Scan the material below and copy every line holding the word "transpose".

=== Begin Enclosure ===

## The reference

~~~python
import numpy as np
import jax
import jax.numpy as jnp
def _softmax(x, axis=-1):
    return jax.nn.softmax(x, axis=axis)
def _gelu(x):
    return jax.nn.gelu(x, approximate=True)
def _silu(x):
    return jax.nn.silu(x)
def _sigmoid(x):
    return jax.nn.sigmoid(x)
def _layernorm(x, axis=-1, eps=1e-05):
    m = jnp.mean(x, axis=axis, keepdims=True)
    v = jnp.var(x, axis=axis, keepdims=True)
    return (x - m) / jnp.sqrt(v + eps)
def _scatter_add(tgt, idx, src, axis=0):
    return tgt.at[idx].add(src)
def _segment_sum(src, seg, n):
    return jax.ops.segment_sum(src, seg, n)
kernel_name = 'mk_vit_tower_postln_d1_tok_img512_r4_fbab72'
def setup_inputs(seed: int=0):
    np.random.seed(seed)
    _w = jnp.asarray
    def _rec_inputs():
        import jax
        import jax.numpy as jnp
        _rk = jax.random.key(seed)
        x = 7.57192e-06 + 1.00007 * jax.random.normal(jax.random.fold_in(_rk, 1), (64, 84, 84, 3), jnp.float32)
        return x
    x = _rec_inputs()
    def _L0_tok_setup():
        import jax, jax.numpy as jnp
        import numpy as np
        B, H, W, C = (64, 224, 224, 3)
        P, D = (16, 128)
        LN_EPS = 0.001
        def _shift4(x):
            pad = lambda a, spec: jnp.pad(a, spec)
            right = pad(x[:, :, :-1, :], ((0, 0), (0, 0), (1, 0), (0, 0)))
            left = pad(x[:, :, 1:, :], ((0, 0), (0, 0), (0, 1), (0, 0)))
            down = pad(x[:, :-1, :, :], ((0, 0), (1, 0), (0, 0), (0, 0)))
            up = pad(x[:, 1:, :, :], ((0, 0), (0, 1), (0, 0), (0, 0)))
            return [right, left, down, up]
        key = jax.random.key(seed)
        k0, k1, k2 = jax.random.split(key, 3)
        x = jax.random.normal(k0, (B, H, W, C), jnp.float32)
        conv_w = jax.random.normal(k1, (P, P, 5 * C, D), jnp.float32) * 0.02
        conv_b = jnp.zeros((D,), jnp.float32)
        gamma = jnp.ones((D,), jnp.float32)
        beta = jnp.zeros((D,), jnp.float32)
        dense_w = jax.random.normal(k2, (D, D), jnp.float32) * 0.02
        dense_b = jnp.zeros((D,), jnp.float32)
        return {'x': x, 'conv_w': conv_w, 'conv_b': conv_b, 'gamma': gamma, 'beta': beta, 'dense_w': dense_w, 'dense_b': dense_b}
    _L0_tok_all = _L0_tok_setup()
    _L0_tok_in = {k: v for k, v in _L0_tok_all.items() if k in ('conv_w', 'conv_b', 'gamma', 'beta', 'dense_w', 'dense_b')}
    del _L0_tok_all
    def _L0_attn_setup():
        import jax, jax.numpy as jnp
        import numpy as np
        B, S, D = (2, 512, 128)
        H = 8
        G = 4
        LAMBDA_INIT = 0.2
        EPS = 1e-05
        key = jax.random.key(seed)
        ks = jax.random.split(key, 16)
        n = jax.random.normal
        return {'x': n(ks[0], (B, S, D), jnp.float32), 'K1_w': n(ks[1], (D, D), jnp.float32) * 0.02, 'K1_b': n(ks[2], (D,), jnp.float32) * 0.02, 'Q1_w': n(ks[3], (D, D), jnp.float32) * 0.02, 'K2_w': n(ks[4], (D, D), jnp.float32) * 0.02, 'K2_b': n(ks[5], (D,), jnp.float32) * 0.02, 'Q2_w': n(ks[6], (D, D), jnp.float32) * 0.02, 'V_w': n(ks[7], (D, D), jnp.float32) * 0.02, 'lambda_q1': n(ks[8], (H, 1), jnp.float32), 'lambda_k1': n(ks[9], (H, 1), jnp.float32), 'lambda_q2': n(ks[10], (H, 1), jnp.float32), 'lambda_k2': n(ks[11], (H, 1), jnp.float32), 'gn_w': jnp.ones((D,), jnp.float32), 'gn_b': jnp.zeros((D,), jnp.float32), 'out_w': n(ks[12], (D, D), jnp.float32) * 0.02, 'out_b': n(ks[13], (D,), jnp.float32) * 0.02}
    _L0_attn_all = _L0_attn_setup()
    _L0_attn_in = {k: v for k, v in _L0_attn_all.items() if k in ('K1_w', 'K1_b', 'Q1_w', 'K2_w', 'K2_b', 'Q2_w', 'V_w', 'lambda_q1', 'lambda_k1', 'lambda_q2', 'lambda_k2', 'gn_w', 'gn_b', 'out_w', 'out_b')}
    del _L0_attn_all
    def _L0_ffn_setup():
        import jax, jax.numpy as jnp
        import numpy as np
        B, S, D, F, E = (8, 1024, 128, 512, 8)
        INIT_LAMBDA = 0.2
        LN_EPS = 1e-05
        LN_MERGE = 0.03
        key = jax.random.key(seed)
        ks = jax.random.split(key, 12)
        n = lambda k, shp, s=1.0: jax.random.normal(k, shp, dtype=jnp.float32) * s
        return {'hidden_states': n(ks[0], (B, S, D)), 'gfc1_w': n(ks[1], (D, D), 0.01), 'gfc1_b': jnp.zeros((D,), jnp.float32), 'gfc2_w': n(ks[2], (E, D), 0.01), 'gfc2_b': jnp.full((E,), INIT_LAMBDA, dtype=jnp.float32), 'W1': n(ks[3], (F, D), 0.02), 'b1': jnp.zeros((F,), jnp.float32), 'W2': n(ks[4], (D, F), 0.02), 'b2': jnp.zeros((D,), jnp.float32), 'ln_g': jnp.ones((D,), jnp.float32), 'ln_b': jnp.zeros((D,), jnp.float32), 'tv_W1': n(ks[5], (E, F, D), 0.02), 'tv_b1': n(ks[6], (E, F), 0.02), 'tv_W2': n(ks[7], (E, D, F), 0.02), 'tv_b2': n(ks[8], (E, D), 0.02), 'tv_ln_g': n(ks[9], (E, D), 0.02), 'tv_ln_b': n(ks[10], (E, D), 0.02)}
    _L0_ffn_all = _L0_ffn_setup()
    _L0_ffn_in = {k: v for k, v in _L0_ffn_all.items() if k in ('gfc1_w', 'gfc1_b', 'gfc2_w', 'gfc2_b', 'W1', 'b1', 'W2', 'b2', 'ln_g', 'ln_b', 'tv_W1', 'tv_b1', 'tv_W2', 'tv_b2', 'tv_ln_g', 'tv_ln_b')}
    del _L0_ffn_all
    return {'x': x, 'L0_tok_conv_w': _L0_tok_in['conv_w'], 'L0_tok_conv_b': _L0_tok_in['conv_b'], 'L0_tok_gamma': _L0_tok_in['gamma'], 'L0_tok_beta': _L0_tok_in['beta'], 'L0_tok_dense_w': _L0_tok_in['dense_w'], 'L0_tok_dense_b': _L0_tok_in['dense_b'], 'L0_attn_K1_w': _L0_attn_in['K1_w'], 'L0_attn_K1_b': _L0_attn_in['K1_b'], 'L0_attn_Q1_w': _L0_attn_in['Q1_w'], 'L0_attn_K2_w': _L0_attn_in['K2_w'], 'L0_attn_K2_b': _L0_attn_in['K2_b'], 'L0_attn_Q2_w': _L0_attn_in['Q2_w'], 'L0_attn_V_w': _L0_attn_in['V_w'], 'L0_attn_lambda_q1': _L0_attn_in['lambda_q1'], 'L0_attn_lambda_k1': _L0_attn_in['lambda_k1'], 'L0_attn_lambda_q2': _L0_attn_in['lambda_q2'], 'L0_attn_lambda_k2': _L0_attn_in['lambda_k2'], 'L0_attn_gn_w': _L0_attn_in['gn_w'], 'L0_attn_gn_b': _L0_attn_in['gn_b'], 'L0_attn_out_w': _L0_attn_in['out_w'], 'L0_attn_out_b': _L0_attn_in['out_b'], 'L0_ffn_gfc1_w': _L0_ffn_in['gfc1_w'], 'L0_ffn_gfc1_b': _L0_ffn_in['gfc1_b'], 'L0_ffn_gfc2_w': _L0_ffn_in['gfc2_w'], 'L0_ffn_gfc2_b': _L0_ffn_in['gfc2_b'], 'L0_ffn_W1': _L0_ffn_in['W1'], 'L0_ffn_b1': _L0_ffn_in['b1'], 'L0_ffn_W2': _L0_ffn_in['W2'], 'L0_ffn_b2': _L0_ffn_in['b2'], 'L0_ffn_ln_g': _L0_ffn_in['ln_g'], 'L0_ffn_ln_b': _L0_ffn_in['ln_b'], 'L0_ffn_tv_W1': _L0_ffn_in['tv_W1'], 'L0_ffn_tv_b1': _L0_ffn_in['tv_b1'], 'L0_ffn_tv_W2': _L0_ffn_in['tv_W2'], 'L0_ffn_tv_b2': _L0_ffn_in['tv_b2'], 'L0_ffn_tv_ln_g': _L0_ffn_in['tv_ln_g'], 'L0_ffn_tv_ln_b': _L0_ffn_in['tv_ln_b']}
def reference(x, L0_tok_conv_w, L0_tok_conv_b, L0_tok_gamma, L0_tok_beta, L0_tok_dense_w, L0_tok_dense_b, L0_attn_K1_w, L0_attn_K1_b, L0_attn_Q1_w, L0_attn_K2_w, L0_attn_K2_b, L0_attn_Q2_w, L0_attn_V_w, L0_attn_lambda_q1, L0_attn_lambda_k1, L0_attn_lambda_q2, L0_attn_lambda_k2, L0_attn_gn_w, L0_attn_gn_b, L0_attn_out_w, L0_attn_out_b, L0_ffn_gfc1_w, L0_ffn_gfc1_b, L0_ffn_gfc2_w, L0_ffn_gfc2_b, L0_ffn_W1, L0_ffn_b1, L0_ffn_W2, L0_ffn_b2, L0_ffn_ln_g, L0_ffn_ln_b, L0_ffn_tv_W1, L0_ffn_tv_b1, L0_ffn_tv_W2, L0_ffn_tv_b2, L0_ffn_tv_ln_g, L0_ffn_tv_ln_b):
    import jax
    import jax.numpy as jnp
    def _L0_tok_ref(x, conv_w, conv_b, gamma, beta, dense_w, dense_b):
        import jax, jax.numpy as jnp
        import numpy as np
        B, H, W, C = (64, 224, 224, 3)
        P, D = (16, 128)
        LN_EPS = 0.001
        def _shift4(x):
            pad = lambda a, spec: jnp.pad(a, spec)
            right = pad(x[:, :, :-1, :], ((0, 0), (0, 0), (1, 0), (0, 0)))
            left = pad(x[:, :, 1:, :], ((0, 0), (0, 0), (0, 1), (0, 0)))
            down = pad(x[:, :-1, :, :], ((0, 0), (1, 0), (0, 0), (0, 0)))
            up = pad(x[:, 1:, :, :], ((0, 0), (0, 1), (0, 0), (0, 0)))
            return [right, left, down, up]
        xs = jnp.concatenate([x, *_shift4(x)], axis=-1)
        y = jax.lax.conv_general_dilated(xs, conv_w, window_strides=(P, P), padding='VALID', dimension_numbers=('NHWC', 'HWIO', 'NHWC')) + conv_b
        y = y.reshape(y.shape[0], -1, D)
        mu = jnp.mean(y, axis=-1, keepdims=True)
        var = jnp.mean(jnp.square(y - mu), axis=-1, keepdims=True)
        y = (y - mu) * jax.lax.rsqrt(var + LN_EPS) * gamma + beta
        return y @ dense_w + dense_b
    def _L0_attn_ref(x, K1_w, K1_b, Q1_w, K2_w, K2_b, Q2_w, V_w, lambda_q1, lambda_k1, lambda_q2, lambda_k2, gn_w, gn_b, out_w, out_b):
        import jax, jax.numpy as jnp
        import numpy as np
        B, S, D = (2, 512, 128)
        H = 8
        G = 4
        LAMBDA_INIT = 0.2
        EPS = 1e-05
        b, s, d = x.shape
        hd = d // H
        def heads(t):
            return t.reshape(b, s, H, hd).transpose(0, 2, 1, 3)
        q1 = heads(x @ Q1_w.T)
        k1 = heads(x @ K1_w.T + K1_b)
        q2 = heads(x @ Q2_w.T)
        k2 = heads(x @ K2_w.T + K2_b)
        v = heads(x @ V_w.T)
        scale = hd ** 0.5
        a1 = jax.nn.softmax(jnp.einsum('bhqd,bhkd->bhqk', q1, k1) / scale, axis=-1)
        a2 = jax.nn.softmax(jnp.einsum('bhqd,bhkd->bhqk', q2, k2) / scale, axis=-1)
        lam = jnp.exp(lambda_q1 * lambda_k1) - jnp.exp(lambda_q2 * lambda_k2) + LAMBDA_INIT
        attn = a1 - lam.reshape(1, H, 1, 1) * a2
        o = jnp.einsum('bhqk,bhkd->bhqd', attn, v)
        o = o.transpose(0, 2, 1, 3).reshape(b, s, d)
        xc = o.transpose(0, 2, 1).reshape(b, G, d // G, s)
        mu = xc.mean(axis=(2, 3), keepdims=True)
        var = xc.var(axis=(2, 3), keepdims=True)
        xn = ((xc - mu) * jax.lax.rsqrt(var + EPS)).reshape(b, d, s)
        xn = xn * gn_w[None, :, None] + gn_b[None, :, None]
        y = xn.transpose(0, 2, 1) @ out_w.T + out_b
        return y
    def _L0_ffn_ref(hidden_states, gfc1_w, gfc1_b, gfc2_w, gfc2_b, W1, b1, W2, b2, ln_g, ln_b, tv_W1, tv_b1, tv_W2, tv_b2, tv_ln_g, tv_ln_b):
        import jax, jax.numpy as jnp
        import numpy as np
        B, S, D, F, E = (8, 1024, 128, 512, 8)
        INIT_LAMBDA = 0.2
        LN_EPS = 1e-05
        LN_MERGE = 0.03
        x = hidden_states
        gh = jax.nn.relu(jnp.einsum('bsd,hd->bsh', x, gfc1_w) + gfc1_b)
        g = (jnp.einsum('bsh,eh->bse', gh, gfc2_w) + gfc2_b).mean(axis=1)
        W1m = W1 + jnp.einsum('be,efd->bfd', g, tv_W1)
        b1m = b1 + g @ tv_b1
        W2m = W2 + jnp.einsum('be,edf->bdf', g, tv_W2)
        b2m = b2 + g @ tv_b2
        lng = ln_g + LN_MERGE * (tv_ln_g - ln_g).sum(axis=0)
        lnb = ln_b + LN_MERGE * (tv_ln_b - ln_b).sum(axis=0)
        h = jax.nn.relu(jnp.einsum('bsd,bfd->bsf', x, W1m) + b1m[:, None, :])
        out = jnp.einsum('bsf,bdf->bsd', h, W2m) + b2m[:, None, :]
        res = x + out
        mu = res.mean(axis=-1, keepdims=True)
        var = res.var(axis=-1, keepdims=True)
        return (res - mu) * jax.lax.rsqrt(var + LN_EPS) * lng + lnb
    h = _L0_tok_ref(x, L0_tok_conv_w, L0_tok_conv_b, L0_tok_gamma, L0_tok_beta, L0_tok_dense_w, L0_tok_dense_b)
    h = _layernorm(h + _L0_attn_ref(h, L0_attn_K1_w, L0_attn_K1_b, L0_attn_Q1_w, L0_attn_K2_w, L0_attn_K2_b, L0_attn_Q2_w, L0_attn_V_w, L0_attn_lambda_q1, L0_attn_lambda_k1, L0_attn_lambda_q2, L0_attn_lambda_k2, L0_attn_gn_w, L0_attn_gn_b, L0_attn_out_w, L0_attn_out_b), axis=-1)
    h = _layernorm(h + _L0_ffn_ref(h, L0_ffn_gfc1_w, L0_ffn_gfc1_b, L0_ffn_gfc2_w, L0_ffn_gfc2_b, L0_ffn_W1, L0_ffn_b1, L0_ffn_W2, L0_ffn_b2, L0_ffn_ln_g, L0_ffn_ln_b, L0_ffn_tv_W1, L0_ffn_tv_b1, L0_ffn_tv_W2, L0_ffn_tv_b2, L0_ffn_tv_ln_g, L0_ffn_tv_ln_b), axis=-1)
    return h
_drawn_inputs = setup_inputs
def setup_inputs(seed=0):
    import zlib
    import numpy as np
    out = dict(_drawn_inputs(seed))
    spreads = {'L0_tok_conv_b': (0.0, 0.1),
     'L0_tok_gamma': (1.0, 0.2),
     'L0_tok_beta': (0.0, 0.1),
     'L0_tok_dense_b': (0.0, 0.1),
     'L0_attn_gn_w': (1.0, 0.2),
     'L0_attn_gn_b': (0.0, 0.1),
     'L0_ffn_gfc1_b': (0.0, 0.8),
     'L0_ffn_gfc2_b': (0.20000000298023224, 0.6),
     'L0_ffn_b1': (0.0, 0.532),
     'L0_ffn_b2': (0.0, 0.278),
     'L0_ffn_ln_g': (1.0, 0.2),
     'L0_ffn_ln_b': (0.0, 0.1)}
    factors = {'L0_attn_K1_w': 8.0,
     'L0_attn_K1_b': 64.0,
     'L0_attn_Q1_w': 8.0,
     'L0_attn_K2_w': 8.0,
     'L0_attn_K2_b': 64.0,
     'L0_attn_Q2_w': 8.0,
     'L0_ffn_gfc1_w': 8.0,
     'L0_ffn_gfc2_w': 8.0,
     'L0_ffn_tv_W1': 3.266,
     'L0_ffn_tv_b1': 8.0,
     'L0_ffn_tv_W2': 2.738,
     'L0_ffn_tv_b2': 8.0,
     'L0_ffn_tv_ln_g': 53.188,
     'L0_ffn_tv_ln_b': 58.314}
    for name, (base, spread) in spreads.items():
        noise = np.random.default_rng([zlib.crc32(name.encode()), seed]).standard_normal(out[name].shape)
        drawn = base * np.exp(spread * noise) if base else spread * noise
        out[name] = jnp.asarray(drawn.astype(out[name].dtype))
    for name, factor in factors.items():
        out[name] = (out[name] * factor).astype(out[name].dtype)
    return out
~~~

=== End Enclosure ===

Exercise solution:
            return t.reshape(b, s, H, hd).transpose(0, 2, 1, 3)
        o = o.transpose(0, 2, 1, 3).reshape(b, s, d)
        xc = o.transpose(0, 2, 1).reshape(b, G, d // G, s)
        y = xn.transpose(0, 2, 1) @ out_w.T + out_b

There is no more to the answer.